Hi,

I am running 

  eb PyTorch-1.10.0-foss-2021a-CUDA-11.3.1.eb --robot 
--cuda-compute-capabilities=6.1,7.5 --buildpath=/dev/shm 
--tmpdir=/scratch/eb-build

on a GPU node.  The build step succeeds but the tests fail with the error

  RuntimeError: In operator() at tensorpipe/common/ibv.h:172 "": Invalid 
argument

See below for full extract from the log file.

There is a PyTorch issue 

  https://github.com/pytorch/tensorpipe/issues/413

which seems related and we do indeed have an Omnipath fabric.

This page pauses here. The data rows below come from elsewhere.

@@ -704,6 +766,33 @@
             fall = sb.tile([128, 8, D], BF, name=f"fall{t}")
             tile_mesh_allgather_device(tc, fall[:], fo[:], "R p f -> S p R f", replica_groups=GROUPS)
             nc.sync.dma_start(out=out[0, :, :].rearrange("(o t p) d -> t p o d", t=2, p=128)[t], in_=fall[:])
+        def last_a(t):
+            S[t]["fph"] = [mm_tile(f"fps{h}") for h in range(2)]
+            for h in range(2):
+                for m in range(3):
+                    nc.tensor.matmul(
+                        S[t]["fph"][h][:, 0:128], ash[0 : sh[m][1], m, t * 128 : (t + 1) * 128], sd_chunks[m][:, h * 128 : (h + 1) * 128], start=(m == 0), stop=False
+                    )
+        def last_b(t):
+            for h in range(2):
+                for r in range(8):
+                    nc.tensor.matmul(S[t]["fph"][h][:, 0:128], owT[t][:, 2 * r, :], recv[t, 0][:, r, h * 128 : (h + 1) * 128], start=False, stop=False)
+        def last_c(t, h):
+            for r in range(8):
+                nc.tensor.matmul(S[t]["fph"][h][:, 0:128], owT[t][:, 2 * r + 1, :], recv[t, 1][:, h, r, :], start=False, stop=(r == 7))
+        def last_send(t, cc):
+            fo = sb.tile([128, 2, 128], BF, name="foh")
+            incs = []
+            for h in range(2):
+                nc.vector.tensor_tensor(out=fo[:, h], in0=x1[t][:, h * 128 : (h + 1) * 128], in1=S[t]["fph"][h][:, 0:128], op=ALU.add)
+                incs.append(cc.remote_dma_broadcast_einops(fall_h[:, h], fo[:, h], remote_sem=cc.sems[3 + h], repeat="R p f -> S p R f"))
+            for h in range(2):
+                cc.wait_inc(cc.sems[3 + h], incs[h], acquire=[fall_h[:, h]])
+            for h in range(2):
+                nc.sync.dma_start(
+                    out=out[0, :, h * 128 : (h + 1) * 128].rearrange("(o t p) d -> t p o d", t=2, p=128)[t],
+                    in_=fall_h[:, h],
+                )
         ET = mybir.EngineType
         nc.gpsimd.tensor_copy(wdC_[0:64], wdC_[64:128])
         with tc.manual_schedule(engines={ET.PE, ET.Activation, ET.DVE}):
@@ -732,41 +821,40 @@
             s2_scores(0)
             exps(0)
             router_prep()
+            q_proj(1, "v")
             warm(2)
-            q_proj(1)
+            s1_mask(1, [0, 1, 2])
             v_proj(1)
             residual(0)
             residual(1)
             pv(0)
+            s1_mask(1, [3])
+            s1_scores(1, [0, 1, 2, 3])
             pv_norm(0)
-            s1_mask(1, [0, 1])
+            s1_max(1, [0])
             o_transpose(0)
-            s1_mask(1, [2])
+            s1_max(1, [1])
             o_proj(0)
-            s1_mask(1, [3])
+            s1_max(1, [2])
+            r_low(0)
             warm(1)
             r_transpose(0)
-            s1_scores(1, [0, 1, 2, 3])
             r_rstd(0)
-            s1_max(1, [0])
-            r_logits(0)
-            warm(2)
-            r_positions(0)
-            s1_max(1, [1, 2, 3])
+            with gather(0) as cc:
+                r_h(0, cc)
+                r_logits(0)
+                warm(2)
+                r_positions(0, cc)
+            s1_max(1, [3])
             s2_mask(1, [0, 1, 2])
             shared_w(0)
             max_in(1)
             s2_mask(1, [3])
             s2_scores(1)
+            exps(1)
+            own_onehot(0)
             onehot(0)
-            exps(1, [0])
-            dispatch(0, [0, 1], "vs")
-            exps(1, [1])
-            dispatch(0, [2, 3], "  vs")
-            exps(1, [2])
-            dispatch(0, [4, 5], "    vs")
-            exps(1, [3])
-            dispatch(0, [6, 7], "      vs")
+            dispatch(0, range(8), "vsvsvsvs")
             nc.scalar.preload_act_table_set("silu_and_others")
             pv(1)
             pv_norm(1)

On the other had, in the EB log file it says at some point:

  -- MPI libraries: 
/trinity/shared/easybuild/software/OpenMPI/4.1.1-GCC-10.3.0/lib/libmpi.so
  CMake Warning at cmake/Dependencies.cmake:1081 (message):
    OpenMPI found, but it is not built with CUDA support.

Could that be related?  Is a CUDA-enabled OpenMPI needed?  Or do we just
need to skip the test?

Cheers,

Loris

============================= test session starts ==============================
platform linux -- Python 3.9.5, pytest-6.2.4, py-1.10.0, pluggy-0.13.1 -- 
/trinity/shared/easybuild/software/Python/3.9.5-GCCcore-10.3.0/bin/python
cachedir: .pytest_cache
hypothesis profile 'default' -> 
database=DirectoryBasedExampleDatabase('/dev/shm/PyTorch/1.10.0/foss-2021a-CUDA-11.3.1/pytorch/test/.hypothesis/examples')
torch: 1.10.0
rootdir: /dev/shm/PyTorch/1.10.0/foss-2021a-CUDA-11.3.1/pytorch, configfile: 
pytest.ini
plugins: hypothesis-6.13.1
collecting ... collected 13 items

distributed/pipeline/sync/skip/test_gpipe.py::test_1to3[never-3] ERROR   [  7%]
distributed/pipeline/sync/skip/test_gpipe.py::test_1to3[never-1:2] ERROR [ 15%]
distributed/pipeline/sync/skip/test_gpipe.py::test_1to3[never-2:1] ERROR [ 23%]
distributed/pipeline/sync/skip/test_gpipe.py::test_1to3[never-1:1:1] ERROR [ 
30%]
distributed/pipeline/sync/skip/test_gpipe.py::test_1to3[always-3] ERROR  [ 38%]
distributed/pipeline/sync/skip/test_gpipe.py::test_1to3[always-1:2] ERROR [ 46%]
distributed/pipeline/sync/skip/test_gpipe.py::test_1to3[always-2:1] ERROR [ 53%]
distributed/pipeline/sync/skip/test_gpipe.py::test_1to3[always-1:1:1] ERROR [ 
61%]
distributed/pipeline/sync/skip/test_gpipe.py::test_1to3[except_last-3] ERROR [ 
69%]
distributed/pipeline/sync/skip/test_gpipe.py::test_1to3[except_last-1:2] ERROR 
[ 76%]
distributed/pipeline/sync/skip/test_gpipe.py::test_1to3[except_last-2:1] ERROR 
[ 84%]
distributed/pipeline/sync/skip/test_gpipe.py::test_1to3[except_last-1:1:1] 
ERROR [ 92%]
distributed/pipeline/sync/skip/test_gpipe.py::test_none_skip ERROR       [100%]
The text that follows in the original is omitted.